*ASSIGNMENT:*
Find the lines below in which the string "edgesT" occurs. Copy each one.

##### SOURCE DATA #####

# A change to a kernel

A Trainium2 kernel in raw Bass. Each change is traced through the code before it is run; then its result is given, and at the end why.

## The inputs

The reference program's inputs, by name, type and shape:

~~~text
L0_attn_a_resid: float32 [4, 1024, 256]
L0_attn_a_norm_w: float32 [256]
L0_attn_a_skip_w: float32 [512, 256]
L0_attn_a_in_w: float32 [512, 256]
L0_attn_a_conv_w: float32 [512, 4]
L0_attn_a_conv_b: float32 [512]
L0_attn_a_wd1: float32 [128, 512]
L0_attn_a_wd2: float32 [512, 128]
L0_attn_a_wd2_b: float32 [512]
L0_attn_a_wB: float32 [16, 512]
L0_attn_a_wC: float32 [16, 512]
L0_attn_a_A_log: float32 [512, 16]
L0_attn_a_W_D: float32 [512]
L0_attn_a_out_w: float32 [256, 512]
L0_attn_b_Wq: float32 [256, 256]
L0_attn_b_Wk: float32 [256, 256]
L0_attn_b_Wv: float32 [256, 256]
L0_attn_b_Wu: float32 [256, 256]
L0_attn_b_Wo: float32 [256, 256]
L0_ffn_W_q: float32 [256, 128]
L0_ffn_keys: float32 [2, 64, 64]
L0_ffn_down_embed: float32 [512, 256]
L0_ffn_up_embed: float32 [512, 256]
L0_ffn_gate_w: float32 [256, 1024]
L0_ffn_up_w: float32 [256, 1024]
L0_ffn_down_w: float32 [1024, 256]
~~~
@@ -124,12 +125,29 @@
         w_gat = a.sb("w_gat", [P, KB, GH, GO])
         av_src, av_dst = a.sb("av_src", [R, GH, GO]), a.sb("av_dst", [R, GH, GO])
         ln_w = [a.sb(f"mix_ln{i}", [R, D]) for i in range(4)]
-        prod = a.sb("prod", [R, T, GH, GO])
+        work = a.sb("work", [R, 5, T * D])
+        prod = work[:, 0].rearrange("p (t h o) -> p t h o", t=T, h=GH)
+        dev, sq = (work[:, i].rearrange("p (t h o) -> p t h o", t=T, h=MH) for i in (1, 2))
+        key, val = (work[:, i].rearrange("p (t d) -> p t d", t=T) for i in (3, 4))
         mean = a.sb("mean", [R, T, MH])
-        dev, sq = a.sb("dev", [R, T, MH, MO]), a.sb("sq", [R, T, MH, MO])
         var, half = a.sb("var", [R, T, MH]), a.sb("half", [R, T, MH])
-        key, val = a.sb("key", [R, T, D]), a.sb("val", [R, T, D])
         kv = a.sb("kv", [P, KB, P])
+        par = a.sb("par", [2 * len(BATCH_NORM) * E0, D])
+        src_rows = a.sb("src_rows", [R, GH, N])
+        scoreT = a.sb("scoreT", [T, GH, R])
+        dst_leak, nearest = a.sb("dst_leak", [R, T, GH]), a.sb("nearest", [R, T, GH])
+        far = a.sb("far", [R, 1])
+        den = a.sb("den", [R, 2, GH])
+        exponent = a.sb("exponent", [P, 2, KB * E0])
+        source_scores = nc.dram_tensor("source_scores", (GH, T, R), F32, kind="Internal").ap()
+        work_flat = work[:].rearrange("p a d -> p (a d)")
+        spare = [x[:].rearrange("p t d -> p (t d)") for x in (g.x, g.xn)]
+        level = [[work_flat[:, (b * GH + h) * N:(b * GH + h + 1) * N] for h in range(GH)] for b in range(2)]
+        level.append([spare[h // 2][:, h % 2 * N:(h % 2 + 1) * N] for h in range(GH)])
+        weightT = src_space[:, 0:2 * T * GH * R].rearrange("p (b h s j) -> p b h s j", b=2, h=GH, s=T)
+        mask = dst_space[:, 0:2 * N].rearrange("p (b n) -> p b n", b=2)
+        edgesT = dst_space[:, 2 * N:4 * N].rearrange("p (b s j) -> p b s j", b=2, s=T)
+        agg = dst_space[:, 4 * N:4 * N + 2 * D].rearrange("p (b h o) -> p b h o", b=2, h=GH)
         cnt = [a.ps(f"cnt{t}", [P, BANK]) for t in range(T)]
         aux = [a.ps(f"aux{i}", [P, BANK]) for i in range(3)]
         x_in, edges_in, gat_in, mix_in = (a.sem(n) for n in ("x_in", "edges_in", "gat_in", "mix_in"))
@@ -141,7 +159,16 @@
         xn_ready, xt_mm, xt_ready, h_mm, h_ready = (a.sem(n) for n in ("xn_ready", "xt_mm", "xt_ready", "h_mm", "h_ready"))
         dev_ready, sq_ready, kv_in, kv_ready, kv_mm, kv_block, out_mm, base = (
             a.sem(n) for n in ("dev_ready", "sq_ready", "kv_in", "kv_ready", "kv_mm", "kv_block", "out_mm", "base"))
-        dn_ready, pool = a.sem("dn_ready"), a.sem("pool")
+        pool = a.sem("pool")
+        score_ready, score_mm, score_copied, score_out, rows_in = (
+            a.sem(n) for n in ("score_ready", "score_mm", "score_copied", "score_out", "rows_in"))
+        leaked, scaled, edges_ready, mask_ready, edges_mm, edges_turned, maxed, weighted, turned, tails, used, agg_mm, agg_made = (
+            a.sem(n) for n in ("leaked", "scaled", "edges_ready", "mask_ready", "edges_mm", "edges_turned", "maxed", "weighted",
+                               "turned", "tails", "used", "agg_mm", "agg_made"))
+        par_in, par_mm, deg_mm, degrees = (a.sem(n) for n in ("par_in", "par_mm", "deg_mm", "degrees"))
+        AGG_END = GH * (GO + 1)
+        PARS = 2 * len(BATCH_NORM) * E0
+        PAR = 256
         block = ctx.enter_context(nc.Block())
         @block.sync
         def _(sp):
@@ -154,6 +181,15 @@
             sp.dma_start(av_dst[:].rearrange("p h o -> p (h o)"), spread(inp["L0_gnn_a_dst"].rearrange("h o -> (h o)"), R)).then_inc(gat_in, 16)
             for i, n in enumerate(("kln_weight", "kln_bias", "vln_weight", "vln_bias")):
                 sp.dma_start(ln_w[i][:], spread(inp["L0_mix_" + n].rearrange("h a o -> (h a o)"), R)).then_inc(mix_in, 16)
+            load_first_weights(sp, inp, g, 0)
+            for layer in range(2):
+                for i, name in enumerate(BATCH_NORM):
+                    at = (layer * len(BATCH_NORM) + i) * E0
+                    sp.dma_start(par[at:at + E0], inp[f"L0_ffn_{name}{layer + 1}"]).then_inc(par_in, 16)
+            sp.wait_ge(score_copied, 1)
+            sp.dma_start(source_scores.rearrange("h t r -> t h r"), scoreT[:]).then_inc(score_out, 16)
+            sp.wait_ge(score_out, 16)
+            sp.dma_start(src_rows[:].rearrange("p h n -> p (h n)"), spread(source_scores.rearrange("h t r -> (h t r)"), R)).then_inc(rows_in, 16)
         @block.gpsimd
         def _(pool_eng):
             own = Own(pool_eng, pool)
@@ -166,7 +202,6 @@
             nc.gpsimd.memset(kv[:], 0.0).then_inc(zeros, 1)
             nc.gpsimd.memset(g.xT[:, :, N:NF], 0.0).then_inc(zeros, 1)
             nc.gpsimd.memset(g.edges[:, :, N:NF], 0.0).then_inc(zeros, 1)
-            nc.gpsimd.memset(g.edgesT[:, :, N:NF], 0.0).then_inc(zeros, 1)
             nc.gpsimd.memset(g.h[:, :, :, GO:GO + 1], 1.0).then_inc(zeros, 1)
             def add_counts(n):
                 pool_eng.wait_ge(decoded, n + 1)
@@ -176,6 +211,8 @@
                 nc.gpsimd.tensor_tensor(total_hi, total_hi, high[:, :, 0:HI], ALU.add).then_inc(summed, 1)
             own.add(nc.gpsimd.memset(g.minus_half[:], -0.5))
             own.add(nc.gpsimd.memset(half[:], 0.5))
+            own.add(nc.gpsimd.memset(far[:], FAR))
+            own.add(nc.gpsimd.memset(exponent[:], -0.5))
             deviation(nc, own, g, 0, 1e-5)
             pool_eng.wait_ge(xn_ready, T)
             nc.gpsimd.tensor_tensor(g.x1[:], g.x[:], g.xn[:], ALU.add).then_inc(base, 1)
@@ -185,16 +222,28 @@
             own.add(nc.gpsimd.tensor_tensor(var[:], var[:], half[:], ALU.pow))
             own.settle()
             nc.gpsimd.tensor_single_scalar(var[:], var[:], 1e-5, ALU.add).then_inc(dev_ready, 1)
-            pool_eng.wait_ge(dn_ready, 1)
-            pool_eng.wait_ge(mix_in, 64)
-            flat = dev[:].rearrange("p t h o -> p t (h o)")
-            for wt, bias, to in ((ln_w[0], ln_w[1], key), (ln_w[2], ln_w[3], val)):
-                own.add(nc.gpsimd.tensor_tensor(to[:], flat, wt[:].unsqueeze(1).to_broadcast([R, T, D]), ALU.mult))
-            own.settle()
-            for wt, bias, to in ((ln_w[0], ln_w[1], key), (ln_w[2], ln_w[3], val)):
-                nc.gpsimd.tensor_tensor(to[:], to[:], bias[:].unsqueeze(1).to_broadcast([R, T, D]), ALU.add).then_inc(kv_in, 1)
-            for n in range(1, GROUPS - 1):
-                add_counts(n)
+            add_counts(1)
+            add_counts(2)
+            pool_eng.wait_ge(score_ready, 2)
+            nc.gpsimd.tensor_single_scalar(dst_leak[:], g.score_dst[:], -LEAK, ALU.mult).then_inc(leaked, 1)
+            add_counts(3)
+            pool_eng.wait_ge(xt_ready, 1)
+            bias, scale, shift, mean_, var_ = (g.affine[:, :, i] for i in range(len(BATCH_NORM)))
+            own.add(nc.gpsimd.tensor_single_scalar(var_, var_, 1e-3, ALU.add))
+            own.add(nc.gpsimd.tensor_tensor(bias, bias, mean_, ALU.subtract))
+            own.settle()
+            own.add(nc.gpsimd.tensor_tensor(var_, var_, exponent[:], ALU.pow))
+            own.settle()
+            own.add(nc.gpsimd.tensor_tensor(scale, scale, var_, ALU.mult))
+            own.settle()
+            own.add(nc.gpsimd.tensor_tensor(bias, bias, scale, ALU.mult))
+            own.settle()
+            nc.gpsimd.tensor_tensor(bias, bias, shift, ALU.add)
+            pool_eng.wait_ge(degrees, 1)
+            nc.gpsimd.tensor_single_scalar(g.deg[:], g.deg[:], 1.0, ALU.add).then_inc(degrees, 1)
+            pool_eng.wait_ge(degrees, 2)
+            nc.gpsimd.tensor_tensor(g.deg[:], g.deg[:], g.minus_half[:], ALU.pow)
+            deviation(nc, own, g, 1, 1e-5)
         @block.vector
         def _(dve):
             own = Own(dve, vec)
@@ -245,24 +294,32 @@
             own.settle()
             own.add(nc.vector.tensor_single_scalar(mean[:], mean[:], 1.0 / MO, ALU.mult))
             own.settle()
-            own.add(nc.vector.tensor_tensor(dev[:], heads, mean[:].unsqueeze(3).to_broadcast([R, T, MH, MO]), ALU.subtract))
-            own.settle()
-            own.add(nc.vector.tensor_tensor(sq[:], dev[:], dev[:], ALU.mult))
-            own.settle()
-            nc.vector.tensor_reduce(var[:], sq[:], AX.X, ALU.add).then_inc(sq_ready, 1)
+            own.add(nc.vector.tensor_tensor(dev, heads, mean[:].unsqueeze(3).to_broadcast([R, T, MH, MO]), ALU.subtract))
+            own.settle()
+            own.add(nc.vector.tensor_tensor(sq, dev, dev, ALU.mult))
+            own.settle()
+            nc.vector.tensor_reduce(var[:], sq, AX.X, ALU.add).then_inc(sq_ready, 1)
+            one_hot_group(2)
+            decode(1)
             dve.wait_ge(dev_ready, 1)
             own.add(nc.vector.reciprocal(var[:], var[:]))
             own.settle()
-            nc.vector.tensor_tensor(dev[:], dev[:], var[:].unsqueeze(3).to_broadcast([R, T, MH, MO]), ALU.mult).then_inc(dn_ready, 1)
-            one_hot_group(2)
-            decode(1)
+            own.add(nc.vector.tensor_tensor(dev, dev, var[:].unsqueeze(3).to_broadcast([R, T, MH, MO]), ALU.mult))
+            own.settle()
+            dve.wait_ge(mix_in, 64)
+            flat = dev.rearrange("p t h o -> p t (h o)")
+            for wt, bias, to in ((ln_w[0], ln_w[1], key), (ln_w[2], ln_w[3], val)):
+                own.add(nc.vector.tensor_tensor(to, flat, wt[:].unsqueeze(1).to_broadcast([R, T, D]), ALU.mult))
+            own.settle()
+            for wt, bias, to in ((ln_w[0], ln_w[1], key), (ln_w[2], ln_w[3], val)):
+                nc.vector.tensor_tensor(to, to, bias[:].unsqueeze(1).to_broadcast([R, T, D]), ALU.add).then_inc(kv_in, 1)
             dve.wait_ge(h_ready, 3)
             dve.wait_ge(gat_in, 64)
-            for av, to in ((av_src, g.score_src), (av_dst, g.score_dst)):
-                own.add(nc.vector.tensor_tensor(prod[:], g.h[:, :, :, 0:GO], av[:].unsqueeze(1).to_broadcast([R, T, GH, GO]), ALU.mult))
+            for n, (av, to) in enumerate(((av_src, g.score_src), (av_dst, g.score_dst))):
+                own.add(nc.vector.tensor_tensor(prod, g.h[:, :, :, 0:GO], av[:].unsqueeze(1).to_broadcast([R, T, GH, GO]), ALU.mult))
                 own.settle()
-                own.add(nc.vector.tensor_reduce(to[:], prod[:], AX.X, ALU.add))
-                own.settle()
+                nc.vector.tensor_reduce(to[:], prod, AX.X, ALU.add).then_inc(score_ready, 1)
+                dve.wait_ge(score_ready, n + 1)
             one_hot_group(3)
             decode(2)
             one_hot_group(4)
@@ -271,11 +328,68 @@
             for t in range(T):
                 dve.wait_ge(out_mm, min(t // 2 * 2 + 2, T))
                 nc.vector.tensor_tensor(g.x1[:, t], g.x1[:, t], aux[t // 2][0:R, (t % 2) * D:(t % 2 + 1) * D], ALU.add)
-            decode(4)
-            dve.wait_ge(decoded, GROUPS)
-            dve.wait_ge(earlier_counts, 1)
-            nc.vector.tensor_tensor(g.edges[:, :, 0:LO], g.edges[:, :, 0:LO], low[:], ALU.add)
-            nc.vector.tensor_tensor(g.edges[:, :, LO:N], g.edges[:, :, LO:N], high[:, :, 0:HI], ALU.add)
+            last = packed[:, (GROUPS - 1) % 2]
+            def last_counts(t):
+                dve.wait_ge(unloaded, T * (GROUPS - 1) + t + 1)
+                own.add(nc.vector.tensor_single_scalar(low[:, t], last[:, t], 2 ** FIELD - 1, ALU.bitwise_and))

#####

*OUTPUT BELOW:*
+        edgesT = dst_space[:, 2 * N:4 * N].rearrange("p (b s j) -> p b s j", b=2, s=T)
-            nc.gpsimd.memset(g.edgesT[:, :, N:NF], 0.0).then_inc(zeros, 1)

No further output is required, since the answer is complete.